Office V Michigan

Commercial Construction Index: Labor costs a big concern for contractors

Commercial Construction Index: Plenty of optimism, some concern,ph01

U.S. contractors are confident in the commercial real estate industry. But they wish that construction jobsites were more efficient and that their workers were more productive.

The news, though, was largely good from the USG Corporation + U.S. Chamber of Commerce Commercial Construction Index released late last year. According to the index, 57 percent of contractors said they expected to hire new labor in the first half of 2018, while nearly half – 47 percent – said they expected to see an increase in revenue this year.

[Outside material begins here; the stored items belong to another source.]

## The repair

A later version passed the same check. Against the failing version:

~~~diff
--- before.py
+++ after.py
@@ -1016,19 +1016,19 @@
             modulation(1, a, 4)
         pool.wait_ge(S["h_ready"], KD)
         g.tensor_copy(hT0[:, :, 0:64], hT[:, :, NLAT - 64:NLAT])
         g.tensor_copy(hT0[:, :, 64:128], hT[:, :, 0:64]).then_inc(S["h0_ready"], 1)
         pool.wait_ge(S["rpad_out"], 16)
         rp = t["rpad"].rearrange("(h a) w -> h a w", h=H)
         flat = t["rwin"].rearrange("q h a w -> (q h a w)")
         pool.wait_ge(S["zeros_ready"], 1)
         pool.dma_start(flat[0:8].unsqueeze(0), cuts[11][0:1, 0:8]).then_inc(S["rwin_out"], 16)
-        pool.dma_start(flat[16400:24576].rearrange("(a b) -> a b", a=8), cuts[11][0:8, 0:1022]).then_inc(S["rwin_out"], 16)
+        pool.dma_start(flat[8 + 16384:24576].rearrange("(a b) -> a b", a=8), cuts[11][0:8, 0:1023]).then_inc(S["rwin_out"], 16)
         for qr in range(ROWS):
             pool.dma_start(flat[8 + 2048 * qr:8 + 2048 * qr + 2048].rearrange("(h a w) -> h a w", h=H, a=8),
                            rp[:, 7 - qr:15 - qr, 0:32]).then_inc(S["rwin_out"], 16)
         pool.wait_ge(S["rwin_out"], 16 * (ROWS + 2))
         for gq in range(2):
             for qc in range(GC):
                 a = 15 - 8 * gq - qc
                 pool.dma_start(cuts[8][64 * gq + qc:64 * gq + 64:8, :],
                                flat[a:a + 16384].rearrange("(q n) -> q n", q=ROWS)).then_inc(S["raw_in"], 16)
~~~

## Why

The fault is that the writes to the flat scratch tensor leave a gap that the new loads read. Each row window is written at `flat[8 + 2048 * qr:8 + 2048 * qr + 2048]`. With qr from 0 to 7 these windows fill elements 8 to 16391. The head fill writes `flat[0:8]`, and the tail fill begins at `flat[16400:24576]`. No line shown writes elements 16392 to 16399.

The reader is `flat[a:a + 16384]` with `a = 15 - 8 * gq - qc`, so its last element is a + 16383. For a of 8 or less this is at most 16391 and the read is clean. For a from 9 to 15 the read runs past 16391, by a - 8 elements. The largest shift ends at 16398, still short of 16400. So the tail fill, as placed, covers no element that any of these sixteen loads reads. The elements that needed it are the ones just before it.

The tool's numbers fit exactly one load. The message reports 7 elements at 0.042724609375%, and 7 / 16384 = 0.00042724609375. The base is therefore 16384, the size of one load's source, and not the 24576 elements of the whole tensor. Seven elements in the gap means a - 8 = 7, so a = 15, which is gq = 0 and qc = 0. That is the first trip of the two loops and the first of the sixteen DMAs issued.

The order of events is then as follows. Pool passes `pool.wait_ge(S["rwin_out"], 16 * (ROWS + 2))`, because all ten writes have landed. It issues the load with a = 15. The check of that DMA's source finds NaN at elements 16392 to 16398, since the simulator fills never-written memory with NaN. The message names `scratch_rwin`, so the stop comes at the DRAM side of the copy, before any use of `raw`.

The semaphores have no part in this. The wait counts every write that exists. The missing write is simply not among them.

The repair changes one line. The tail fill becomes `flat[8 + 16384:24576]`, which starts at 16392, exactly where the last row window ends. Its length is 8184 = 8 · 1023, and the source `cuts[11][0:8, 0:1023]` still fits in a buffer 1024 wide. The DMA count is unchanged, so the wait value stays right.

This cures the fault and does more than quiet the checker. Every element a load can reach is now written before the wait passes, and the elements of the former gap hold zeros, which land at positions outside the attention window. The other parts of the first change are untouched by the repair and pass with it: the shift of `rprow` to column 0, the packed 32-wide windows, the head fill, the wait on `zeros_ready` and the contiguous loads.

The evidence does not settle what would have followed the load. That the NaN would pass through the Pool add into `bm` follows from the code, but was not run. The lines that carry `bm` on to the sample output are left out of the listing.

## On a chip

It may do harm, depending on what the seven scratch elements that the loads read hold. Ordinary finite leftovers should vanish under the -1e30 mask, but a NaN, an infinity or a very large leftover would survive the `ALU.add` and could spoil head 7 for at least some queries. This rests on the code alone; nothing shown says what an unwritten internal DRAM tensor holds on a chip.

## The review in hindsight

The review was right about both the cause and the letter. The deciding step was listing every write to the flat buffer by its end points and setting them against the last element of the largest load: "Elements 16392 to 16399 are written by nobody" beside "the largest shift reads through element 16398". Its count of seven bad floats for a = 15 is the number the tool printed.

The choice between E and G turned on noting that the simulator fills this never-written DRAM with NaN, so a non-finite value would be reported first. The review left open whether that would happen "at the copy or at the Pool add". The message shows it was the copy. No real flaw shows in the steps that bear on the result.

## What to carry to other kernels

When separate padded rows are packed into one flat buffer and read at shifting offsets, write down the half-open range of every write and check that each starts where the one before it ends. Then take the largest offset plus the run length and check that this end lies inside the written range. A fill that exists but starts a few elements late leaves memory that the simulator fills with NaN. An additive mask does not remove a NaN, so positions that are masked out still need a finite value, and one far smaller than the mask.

This doesn’t mean that there aren’t challenges. The index found that 90 percent of contrators don’t find jobsites to be efficient, with 44 percent blaming workers who aren’t as productive as they should be for this lack of efficiency

Contractors are also concerned about the cost of skilled labor. According to the index, 42 percent of contractors predict that it will become more difficult to find skilled workers in the next six month, while 92 percent say that they are at least moderately concerned about the skill level of their workforce.

“The commercial construction industry is essential to the U.S. economy. When America is building or re-building, America is growing. It’s great news that the majority of these companies are ready to hire,” said Thomas Donohue, president and chief executive officer of the U.S. Chamber, in a statement. “As worker shortages persist across industries, sectors like commercial construction will have to find solutions through new innovations, technology and training to continue growing and moving the broader U.S. economy forward.”

There were other interesting findings in the report. Contractors hold 9.4 months of backlog, a figure that is close to the average ideal amount of 12.5 months. The report found, too, that 99 percent of contractors report high or moderate confidence in the demand for commercial construction. About one-third of respondens – 34 percent – said that the market will continue to provide strong opportunities for the next 24 months.